Global activation of CB1 receptors produces actions on hippocampal neurons, which results in interference with short tem memory and consolidation of memories that are currently being processed. However, such CB1 receptor activation does not impair recall of previously established memories. Evidence suggests that the acute effects of cannabis on memory depend in part on the type of cannabis that is used. THC acts to impair short-term memory and the consolidation of new memories, but CBD protects against the memory impairing effects of THC. There is conflicting human evidence that chronic exposure to cannabis can produce permanent changes in learning and memory processes and/or can modify the human adolescent and adult brain functioning. This evidence is reviewed.

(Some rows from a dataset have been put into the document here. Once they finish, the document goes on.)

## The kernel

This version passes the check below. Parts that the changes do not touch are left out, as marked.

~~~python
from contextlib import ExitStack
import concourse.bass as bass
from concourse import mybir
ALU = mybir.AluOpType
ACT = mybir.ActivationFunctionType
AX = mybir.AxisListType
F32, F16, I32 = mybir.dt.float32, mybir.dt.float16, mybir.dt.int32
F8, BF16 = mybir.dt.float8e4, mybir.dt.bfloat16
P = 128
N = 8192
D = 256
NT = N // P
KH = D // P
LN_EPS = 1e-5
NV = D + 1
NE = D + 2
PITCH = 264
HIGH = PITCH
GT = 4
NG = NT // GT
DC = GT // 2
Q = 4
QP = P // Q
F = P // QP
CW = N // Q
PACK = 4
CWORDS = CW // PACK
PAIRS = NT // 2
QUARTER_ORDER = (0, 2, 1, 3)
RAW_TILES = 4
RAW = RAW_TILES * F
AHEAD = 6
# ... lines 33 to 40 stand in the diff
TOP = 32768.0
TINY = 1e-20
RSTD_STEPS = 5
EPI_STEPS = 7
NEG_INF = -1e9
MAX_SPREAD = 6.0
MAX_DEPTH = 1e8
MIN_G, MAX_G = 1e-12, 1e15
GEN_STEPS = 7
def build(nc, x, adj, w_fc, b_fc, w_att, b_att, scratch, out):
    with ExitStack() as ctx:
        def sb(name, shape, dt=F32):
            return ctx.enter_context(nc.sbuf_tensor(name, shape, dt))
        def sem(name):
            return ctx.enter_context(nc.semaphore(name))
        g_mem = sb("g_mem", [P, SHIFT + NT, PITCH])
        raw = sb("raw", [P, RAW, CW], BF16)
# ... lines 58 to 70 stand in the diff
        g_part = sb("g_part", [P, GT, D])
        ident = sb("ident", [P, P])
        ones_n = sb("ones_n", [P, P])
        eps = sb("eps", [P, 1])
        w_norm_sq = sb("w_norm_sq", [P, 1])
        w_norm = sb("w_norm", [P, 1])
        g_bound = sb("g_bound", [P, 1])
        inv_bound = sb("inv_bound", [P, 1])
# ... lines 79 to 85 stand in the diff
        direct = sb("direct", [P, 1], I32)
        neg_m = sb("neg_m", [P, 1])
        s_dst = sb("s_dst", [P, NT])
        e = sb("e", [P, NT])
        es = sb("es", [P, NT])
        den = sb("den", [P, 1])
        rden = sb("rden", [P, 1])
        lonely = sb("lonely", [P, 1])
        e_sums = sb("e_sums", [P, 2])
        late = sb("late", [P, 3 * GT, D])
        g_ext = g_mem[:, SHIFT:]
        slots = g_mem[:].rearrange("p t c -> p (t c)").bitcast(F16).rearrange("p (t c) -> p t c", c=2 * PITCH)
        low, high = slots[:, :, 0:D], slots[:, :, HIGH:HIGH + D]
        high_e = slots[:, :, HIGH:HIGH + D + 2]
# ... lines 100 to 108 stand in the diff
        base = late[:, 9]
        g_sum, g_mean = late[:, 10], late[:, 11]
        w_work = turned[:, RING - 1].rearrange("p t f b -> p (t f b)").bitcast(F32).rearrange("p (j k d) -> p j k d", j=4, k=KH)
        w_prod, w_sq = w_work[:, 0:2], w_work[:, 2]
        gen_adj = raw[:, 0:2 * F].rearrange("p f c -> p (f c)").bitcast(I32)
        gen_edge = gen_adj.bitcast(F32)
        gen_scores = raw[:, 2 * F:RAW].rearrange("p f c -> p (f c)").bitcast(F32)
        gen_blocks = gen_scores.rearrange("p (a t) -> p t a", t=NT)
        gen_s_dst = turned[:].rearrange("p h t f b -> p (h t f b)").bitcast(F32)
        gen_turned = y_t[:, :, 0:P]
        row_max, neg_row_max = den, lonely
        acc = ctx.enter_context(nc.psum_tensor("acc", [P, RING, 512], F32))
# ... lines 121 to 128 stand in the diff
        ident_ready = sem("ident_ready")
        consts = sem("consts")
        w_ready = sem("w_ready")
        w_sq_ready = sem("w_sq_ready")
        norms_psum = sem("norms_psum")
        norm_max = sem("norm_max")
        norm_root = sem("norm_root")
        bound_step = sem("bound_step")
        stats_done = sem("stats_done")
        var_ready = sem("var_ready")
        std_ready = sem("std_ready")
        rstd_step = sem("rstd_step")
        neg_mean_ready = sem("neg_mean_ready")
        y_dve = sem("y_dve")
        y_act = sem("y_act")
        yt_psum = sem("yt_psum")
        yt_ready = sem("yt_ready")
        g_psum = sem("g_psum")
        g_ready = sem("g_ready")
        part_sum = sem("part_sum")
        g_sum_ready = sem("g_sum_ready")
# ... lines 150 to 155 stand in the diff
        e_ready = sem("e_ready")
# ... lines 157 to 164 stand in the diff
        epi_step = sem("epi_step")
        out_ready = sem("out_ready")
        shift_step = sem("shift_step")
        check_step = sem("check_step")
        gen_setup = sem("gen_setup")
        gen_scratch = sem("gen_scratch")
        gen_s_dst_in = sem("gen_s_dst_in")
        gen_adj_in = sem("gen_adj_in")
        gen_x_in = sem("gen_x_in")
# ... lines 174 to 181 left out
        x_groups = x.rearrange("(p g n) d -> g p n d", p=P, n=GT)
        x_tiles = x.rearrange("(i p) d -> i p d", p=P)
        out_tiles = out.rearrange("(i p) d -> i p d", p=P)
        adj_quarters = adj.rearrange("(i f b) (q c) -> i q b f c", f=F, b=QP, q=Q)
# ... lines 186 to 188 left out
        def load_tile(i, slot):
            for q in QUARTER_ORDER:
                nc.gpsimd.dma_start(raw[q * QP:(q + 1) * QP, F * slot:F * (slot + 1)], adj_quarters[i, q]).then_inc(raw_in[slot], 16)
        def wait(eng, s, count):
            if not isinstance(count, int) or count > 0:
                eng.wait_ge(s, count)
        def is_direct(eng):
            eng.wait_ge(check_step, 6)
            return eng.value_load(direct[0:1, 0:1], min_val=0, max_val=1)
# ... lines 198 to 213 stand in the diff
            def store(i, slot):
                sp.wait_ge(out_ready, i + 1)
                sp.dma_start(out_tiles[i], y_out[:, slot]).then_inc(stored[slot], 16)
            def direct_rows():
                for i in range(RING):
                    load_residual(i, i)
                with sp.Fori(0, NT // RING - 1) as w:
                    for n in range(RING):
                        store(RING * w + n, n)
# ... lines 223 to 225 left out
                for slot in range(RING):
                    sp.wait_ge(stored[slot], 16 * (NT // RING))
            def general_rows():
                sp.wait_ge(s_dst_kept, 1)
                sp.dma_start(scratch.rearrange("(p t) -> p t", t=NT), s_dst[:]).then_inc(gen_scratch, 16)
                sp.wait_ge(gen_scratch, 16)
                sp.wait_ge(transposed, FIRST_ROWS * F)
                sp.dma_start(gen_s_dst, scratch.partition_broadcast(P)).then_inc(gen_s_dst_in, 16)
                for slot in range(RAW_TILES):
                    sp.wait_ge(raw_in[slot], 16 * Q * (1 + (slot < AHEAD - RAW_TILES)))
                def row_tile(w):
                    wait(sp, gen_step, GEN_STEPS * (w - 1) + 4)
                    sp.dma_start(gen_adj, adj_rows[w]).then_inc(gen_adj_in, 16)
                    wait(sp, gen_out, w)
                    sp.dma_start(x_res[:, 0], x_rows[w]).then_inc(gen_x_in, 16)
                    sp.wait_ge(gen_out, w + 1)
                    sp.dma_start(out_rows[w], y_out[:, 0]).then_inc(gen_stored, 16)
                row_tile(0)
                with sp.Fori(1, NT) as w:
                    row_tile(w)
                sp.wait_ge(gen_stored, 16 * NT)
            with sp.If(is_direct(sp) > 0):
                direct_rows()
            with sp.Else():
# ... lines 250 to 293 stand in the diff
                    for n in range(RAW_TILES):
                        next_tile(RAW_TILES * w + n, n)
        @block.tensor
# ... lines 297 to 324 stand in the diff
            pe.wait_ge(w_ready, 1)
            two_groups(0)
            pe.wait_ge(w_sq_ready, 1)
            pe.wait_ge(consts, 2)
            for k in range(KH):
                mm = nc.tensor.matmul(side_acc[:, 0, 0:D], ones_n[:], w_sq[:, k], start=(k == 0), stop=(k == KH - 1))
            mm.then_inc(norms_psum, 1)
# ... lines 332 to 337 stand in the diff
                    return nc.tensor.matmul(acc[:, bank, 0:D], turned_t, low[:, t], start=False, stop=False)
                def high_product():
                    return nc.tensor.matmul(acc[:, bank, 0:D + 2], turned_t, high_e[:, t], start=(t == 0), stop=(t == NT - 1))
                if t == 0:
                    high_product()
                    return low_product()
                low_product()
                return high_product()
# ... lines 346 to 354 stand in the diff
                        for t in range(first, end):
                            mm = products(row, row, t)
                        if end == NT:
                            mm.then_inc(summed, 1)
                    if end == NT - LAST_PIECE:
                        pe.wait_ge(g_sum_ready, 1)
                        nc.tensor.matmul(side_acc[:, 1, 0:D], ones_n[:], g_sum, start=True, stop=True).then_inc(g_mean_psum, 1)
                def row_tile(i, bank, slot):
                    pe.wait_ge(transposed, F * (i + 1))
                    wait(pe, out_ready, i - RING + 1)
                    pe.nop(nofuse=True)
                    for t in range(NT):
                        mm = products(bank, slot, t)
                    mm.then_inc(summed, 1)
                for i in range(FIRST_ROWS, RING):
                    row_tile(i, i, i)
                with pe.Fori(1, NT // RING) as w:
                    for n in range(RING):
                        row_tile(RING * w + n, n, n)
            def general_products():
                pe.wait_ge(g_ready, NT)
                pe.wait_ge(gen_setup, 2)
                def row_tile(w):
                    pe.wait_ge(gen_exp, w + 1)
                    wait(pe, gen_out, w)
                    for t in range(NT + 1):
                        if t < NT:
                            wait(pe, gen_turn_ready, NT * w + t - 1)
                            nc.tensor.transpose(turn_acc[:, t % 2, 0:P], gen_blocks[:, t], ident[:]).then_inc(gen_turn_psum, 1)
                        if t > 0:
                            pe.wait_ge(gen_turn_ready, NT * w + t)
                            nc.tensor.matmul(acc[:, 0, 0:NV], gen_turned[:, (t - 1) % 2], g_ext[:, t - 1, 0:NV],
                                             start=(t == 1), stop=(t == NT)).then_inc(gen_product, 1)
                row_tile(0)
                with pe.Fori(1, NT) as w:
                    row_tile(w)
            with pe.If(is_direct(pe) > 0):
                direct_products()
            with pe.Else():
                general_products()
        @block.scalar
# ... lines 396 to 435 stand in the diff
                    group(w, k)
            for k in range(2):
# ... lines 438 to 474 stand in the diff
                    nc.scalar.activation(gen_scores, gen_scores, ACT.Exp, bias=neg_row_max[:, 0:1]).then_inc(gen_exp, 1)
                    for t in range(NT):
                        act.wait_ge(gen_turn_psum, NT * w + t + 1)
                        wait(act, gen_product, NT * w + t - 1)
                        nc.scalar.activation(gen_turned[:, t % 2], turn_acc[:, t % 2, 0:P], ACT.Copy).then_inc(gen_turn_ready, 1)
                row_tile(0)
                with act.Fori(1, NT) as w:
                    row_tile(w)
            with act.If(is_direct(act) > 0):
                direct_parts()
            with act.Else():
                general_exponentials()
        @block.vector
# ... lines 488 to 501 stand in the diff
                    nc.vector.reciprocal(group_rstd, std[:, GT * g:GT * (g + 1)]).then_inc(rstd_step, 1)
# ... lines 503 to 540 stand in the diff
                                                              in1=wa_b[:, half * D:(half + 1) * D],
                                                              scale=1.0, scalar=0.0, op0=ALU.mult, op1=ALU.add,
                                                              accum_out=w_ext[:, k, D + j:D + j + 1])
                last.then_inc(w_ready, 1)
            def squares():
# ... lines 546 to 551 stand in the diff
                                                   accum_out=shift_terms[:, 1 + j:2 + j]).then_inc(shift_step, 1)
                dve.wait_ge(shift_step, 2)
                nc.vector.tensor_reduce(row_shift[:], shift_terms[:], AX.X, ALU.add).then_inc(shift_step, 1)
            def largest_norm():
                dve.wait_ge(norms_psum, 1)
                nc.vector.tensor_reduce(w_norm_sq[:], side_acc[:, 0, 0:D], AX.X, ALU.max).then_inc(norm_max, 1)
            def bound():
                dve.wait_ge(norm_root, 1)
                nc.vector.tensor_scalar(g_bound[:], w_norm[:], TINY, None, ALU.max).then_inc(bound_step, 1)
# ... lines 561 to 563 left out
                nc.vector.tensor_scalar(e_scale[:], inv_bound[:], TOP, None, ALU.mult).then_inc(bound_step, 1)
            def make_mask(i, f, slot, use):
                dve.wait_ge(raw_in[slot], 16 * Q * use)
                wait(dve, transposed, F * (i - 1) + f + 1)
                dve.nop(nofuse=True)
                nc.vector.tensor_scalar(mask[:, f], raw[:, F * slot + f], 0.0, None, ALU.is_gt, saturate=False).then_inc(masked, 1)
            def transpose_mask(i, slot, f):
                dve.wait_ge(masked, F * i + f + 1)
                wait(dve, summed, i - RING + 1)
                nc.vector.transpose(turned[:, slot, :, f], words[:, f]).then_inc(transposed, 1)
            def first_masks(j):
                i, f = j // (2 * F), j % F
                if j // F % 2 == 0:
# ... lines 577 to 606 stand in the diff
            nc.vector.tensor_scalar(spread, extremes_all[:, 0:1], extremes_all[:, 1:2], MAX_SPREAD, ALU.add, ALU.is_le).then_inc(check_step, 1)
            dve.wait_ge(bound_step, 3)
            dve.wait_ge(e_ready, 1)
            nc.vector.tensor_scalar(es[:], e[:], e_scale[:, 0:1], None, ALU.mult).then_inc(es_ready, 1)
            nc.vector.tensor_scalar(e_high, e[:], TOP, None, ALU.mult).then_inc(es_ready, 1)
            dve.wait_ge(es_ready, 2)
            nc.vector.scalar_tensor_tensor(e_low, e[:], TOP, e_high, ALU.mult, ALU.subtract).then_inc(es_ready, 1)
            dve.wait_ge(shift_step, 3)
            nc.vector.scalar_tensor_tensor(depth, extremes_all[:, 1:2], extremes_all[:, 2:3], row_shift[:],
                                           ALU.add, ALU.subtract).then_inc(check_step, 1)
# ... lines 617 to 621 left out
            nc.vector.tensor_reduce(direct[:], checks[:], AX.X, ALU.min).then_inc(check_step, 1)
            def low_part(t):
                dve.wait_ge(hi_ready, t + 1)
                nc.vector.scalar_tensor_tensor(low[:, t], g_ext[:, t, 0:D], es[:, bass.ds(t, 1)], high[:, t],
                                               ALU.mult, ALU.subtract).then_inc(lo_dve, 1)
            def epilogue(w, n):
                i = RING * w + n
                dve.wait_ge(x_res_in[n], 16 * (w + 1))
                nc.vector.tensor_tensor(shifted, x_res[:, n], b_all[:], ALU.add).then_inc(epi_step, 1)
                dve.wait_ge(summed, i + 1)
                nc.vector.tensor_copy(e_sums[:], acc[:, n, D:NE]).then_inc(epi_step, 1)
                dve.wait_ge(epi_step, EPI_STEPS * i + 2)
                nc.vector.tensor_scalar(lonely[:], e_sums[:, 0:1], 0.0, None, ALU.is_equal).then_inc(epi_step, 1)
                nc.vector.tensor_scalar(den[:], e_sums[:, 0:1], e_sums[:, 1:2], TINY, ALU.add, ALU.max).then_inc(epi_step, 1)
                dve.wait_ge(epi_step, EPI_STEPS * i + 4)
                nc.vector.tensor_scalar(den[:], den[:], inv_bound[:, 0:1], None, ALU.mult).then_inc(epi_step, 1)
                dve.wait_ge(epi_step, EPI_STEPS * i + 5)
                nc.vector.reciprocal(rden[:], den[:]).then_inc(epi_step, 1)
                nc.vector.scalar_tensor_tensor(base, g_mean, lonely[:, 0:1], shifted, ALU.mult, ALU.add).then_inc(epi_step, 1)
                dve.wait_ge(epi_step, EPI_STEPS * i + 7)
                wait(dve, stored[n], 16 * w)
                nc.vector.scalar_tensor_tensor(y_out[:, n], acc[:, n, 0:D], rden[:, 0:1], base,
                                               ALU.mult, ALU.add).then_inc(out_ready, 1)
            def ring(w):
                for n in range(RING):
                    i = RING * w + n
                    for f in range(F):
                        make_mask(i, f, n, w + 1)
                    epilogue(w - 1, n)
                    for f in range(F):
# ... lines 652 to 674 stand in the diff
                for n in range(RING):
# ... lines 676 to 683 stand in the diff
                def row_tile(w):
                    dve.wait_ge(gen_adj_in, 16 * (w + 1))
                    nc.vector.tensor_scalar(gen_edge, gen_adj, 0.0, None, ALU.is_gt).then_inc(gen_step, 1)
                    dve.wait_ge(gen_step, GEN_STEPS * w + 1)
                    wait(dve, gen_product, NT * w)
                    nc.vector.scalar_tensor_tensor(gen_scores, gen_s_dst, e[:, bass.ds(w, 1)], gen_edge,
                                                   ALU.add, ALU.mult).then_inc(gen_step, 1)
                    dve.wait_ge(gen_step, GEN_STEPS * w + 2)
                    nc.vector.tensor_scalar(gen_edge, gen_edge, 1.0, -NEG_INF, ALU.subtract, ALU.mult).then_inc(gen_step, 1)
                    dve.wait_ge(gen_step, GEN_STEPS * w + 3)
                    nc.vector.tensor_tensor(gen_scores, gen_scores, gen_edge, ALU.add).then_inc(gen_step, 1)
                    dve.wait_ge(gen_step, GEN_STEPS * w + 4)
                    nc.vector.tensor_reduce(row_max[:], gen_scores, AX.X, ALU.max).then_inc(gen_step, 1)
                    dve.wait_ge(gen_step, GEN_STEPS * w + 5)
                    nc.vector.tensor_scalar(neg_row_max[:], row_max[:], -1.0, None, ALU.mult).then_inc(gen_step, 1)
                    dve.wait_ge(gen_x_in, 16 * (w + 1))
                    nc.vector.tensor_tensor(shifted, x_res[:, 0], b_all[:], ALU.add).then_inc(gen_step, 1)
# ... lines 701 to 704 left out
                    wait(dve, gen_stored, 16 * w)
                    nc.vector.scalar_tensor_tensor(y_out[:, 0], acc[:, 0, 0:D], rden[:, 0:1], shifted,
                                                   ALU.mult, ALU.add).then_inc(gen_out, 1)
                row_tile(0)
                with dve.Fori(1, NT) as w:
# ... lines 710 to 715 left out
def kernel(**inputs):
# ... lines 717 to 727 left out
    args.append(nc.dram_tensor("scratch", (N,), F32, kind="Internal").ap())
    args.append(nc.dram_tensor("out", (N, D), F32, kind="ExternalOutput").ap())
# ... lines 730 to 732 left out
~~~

Cannabinoids and Emotional Regulation

Marijuana is often used for relaxation, therefore, it is not surprising that the endocannabinoid system is critically involved in the regulation of emotion, anxiety and mood. In preclinical animal models, THC and other CB1 agonists produce a biphasic effect on anxiety, with low doses reducing anxiety (by blocking the release of the excitatory neurotransmitter glutamate) and high doses promoting anxiety (by blocking the release of the inhibitory neurotransmitter, GABA). As well, CBD reduces anxiety in both preclinical and clinical research, but by a non-CB1 mechanism of action. One of the most promising treatments for cannabinoids is post-traumatic stress disorder (PTSD). Considerable preclinical animal research and small-scale clinical trials have shown that activation of the endocannabinod system may promote extinction of aversive memories. The endocannabinoid system regulates the action of the Hypothalamic-Pituitary-Adrenal (HPA) Axis, which controls the release of stress hormones.

Cannabinoids and Epilepsy

Cannabis has historically been drug of choice in treating epilepsy, particularly in the 1800’s. However, there have been no modern controlled clinical trials on the effectiveness of cannabis or THC in treating seizures in humans. Preclinical research suggests that CB1 agonists reduce seizures in animal models, however, there is also some evidence that THC may be proconvulsant. It is now known epilepsy can substantially modify the endocannabinoid signalling system, by modifying the relative activation of excitatory glutamate and inhibitory GABA transmission. Considerable recent media interest has focussed on the potential of CBD to reduce seizures in a childhood form of epilepsy called Dravet’s syndrome. The evidence for the anti-convulsant potential of CBD and other cannabinoids is reviewed in this chapter.